Caters well for novice users, but advanced features are conspicuously absent and wireless performance is pedestrian.

Review Date: 16 Mar 2011

Price when reviewed: £92

Supplier: http://www.bt.com

Reviewed By: Barry de la Rosa

Our Rating 3 stars out of 5

The Home Hub 3 is a stylish, compact router that comes free with all BT broadband services but it's also available to buy. It has two WAN ports - one is an RJ11 port for the built-in ADSL modem, while the other is a special RJ45 port that supports the VDSL2 protocol used by BT's Infinity fibre-optic broadband service. This means you can sign up for a normal ADSL service and upgrade later.

BT Home Hub 3 back

The front panel has just three indicator lights, showing the status of power, broadband and wireless. A small pull-out tab at the back of the unit has a randomly generated WPS PIN and password for the admin interface. It's convenient, as you won't lose the settings and can carry the tab with your around your various devices to set them up.

BT Home Hub 3

The web-based interface is incredibly sparse. The first page shows the status of connections and lists connected clients, while the second links to BT's services such as BT FON, NetProtect Plus security and Family Protection parental control software. A Settings page comes third, and by default it's set to Basic mode - clicking Advanced Settings reveals more information and options.

There's no support for 128-bit WEP, so if you have older equipment that can't use the more secure WPA or WPA2 encryption, you'll be even less secure using 64-bit WEP. There's also no MAC address filtering for limiting access to only pre-defined devices, no support for WDS (Wireless Distribution System) for extending the wireless network, and no QoS for prioritising important traffic.

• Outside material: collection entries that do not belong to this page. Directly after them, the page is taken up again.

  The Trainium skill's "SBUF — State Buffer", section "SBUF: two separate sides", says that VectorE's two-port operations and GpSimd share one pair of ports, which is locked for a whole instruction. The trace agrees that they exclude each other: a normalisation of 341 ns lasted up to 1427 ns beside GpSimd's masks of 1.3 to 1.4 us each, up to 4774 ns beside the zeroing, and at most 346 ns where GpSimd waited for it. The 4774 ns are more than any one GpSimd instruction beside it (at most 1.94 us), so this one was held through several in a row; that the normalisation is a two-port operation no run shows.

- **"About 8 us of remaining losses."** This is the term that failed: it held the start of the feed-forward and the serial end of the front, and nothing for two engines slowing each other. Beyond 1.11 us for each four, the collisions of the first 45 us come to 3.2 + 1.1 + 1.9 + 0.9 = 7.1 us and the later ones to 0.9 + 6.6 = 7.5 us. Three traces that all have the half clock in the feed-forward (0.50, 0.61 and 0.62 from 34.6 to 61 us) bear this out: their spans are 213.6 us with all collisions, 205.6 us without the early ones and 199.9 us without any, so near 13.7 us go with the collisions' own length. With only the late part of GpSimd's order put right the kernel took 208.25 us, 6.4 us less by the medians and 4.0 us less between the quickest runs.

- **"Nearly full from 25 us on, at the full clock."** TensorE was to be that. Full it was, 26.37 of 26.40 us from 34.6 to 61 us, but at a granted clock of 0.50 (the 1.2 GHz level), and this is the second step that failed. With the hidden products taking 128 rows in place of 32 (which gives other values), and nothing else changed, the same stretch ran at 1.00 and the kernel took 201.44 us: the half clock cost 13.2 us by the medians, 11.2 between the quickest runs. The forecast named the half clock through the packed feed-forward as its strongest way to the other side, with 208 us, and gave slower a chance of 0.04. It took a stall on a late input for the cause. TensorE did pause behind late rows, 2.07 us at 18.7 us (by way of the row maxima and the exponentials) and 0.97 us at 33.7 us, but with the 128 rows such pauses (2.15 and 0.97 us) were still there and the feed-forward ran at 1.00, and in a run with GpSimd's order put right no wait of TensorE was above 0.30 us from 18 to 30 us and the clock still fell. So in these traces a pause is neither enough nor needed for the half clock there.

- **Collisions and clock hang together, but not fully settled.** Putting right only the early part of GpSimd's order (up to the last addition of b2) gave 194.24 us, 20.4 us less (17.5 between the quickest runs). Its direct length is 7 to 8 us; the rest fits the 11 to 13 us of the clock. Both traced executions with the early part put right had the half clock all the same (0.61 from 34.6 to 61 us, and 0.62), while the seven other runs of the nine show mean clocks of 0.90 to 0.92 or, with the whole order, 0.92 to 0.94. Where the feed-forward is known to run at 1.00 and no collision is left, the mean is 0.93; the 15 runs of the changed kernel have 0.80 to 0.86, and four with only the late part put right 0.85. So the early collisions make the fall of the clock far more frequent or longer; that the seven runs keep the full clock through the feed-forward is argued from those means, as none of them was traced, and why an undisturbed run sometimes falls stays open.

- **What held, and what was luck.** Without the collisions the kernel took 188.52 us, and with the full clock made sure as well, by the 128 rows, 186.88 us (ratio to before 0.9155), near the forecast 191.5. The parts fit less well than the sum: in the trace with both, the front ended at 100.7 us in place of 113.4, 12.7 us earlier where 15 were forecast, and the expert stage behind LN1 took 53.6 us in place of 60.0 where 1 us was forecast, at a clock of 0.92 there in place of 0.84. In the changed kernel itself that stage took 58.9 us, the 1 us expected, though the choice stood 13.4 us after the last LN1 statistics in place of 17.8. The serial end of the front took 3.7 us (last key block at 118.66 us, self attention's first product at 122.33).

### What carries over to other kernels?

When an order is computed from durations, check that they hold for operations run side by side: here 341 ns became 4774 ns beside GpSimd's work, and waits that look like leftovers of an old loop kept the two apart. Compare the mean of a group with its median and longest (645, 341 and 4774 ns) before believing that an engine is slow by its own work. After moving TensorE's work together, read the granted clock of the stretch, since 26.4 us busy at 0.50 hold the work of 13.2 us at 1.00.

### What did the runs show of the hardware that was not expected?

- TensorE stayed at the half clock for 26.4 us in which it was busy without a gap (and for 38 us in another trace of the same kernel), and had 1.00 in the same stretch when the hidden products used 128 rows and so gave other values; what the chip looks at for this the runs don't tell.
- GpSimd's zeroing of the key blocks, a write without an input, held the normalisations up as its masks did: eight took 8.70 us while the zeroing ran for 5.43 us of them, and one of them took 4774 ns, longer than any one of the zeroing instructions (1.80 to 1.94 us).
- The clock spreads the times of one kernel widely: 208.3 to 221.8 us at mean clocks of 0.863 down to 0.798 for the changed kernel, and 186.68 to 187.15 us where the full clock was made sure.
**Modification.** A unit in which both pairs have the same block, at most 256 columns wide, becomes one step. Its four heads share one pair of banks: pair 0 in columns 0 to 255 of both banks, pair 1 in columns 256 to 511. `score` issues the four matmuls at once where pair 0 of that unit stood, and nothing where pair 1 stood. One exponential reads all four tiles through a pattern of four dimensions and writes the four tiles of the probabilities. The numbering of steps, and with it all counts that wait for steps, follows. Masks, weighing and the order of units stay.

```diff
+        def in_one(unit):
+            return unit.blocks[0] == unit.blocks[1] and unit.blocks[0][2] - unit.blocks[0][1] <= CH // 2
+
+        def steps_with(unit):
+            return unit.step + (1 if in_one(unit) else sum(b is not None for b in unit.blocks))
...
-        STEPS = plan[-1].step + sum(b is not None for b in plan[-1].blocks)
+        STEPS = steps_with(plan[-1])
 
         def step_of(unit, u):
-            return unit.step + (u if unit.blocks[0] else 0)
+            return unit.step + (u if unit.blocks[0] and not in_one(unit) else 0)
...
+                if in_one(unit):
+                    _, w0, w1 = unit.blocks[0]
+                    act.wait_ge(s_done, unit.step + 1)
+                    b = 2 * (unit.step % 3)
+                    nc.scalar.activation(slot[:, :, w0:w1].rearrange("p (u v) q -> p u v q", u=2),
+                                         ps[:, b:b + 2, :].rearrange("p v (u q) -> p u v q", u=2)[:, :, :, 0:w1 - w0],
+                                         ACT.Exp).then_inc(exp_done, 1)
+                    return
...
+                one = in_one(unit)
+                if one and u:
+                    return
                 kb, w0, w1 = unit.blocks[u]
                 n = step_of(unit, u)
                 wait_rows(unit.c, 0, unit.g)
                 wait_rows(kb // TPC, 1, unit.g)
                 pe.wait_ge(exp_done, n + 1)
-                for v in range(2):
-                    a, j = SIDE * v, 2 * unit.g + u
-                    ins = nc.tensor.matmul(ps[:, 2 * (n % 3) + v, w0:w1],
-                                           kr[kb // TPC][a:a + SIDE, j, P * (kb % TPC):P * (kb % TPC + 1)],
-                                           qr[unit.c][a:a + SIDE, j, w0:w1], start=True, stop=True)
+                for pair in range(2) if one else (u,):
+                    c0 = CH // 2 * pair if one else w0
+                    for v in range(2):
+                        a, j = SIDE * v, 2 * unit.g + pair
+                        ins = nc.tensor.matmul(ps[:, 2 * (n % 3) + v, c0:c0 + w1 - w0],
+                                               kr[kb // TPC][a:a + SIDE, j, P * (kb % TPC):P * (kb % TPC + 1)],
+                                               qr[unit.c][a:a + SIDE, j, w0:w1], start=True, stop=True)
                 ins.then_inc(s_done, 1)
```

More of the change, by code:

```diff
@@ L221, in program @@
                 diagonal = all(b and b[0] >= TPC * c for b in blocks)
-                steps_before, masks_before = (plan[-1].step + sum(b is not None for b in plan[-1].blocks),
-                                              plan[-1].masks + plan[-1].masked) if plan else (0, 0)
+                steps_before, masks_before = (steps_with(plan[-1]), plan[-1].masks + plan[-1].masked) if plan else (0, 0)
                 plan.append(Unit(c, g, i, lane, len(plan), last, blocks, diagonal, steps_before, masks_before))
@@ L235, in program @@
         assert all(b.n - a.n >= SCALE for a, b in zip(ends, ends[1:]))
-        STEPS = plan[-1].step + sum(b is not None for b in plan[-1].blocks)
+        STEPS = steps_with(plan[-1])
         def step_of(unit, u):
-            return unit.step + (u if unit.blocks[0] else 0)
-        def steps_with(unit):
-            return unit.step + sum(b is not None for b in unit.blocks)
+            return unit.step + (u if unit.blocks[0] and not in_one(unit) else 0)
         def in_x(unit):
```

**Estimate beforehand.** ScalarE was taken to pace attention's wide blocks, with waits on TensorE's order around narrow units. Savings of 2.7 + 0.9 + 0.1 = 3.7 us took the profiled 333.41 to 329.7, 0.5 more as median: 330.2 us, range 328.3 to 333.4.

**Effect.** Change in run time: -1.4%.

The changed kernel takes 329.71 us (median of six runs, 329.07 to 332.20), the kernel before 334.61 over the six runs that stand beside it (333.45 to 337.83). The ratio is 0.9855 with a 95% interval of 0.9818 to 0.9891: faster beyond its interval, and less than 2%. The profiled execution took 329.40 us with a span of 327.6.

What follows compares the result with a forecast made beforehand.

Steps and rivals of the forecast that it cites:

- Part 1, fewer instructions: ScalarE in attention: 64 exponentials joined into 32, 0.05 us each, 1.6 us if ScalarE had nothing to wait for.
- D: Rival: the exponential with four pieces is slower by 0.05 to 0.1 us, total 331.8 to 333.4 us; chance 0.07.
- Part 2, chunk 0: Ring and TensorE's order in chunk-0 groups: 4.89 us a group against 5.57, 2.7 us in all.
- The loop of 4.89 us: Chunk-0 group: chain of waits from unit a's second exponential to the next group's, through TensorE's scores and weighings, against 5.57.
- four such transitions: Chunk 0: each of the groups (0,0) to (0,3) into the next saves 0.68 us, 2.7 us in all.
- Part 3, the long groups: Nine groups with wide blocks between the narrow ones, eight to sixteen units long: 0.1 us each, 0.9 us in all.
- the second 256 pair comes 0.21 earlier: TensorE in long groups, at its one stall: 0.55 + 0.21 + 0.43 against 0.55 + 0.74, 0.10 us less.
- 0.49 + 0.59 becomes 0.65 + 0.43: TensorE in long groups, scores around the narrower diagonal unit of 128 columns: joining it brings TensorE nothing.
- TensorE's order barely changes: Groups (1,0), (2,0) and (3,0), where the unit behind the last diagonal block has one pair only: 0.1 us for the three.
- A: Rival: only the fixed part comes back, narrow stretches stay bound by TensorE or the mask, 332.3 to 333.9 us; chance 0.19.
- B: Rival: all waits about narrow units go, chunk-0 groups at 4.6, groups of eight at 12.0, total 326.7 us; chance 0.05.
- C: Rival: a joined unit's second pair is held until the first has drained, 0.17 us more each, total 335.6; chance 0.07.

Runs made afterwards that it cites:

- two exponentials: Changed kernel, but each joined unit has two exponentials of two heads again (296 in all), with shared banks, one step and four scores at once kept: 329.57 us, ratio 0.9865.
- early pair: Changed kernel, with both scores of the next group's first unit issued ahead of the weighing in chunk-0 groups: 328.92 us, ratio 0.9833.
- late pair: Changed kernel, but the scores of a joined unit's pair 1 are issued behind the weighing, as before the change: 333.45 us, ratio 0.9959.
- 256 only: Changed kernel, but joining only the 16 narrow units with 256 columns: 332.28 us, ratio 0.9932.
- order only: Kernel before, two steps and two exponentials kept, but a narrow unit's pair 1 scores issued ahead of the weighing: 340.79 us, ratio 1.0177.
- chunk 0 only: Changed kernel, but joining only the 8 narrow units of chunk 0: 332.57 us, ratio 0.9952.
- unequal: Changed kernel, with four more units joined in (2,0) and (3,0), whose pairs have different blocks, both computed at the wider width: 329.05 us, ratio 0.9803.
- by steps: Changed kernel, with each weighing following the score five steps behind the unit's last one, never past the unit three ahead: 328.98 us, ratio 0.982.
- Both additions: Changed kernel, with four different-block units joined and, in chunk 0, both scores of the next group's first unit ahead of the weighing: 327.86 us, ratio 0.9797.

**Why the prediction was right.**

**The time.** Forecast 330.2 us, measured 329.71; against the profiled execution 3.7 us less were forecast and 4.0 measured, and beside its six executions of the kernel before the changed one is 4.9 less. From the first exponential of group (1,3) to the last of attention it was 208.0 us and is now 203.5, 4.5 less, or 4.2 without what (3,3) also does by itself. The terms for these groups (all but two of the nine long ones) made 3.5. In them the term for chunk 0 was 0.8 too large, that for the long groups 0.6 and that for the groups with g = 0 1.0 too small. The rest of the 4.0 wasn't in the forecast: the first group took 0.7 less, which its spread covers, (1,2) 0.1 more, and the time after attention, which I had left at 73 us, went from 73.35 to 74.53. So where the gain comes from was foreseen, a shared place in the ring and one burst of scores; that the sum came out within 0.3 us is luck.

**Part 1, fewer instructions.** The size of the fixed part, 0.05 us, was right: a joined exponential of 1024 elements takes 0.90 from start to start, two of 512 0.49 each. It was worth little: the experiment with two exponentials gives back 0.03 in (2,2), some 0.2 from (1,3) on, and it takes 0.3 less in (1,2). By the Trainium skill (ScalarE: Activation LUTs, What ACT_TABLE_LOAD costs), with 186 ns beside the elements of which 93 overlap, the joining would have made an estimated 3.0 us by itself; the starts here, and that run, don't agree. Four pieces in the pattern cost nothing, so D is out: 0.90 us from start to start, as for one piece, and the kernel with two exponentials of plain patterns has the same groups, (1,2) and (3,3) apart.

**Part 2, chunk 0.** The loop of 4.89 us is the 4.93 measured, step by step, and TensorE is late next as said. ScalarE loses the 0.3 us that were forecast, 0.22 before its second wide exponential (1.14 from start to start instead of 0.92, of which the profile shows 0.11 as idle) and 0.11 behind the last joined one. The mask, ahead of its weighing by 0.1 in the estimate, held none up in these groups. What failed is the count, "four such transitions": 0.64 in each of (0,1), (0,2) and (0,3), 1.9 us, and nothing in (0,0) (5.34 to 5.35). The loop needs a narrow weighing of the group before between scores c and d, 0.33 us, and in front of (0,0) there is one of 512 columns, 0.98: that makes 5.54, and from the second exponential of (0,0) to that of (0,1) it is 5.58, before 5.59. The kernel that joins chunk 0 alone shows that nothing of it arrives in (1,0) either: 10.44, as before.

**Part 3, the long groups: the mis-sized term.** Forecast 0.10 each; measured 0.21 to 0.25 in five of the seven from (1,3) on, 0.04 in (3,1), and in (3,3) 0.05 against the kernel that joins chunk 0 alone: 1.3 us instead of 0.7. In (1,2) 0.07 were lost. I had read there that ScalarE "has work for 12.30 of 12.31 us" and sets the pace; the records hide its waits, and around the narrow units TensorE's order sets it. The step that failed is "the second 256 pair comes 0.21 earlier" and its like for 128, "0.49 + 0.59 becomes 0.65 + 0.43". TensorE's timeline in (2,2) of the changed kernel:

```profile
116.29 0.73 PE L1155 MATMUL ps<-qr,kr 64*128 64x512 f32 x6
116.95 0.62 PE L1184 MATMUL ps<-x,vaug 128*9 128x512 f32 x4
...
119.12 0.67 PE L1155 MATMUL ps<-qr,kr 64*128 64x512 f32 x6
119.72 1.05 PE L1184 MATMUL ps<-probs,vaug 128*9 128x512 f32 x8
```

The Home Hub's most interesting feature is Smart Wireless channel-hopping. Unlike most automatic channel selection techniques, BT's constantly checks for interference - not just from other access points but also from Bluetooth devices and microwaves - and changes channel on the fly. However, we didn't notice this take effect in our performance tests, and the results didn't show any marked improvement over other routers, despite our noisy testing environment. Results in our speed tests were mixed, barely going above 32Mbit/s at close range, although the signal remained strong enough at 20m to achieve an impressive 9Mbit/s.

Those needing advanced features may be frustrated by the Home Hub's simplicity; plus wireless speeds could be better, especially if you're considering BT's new high-speed Infinity service. Still, the Home Hub is attractive, easy to use and though we wouldn't buy it standalone, it's a plus point of signing up for BT's home broadband.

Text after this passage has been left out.